Work to complete:
Look below for the line holding "of the hardware.**" and the line holding "The first GpSimd". Transcribe exactly those lines and all lines between them, nothing more.

(Dataset items)
::::::::::
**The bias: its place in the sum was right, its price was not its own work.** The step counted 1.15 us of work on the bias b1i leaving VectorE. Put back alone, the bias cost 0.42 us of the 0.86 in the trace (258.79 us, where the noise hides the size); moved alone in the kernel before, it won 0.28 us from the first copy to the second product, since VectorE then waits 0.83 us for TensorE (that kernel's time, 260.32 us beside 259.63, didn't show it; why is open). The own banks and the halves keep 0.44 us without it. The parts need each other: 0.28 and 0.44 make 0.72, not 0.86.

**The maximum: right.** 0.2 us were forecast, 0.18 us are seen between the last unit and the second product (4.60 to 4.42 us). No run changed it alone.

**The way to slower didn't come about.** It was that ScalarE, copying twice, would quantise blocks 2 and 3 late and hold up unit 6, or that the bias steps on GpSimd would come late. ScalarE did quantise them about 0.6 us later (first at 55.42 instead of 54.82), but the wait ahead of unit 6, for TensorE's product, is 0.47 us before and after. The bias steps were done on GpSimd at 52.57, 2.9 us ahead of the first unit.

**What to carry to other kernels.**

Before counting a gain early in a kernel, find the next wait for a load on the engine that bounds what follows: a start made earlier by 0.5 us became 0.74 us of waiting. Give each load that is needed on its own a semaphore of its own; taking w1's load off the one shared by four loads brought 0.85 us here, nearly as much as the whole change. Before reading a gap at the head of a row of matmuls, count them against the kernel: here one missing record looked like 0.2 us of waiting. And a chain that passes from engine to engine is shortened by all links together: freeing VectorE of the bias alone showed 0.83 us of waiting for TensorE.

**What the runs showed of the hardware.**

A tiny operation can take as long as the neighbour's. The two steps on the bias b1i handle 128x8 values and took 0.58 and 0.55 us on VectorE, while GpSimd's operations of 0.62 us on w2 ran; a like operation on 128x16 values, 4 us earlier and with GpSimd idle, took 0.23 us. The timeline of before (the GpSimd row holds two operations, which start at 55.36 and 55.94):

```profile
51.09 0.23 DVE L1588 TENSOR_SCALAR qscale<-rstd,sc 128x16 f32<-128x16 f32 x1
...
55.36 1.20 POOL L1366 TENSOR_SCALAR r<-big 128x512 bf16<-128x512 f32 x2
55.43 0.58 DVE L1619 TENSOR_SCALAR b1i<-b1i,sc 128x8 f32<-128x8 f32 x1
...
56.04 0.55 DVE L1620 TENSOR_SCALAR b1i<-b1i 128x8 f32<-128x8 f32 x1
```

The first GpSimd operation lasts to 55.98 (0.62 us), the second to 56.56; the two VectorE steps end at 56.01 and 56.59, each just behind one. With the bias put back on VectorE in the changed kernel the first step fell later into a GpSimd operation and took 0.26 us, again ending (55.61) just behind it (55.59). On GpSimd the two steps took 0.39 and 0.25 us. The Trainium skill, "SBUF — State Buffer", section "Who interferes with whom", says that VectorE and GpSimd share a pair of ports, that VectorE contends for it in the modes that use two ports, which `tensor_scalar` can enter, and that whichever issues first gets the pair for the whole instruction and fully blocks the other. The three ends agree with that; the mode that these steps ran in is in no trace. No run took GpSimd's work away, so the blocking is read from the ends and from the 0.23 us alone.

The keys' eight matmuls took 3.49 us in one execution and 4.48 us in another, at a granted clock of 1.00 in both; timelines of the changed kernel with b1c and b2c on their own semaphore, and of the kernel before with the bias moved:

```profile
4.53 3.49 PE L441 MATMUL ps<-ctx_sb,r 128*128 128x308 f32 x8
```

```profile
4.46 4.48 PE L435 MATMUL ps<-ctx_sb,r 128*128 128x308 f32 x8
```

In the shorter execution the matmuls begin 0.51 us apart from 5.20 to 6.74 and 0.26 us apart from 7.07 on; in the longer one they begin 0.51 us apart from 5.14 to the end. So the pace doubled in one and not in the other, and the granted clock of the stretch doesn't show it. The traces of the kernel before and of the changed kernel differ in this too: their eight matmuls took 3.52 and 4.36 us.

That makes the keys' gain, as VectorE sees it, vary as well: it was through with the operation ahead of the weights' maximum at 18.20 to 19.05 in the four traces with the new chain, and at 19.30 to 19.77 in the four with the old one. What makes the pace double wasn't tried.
::::::::::
Response:
**What the runs showed of the hardware.**

A tiny operation can take as long as the neighbour's. The two steps on the bias b1i handle 128x8 values and took 0.58 and 0.55 us on VectorE, while GpSimd's operations of 0.62 us on w2 ran; a like operation on 128x16 values, 4 us earlier and with GpSimd idle, took 0.23 us. The timeline of before (the GpSimd row holds two operations, which start at 55.36 and 55.94):

```profile
51.09 0.23 DVE L1588 TENSOR_SCALAR qscale<-rstd,sc 128x16 f32<-128x16 f32 x1
...
55.36 1.20 POOL L1366 TENSOR_SCALAR r<-big 128x512 bf16<-128x512 f32 x2
55.43 0.58 DVE L1619 TENSOR_SCALAR b1i<-b1i,sc 128x8 f32<-128x8 f32 x1
...
56.04 0.55 DVE L1620 TENSOR_SCALAR b1i<-b1i 128x8 f32<-128x8 f32 x1
```

The first GpSimd operation lasts to 55.98 (0.62 us), the second to 56.56; the two VectorE steps end at 56.01 and 56.59, each just behind one. With the bias put back on VectorE in the changed kernel the first step fell later into a GpSimd operation and took 0.26 us, again ending (55.61) just behind it (55.59). On GpSimd the two steps took 0.39 and 0.25 us. The Trainium skill, "SBUF — State Buffer", section "Who interferes with whom", says that VectorE and GpSimd share a pair of ports, that VectorE contends for it in the modes that use two ports, which `tensor_scalar` can enter, and that whichever issues first gets the pair for the whole instruction and fully blocks the other. The three ends agree with that; the mode that these steps ran in is in no trace. No run took GpSimd's work away, so the blocking is read from the ends and from the 0.23 us alone.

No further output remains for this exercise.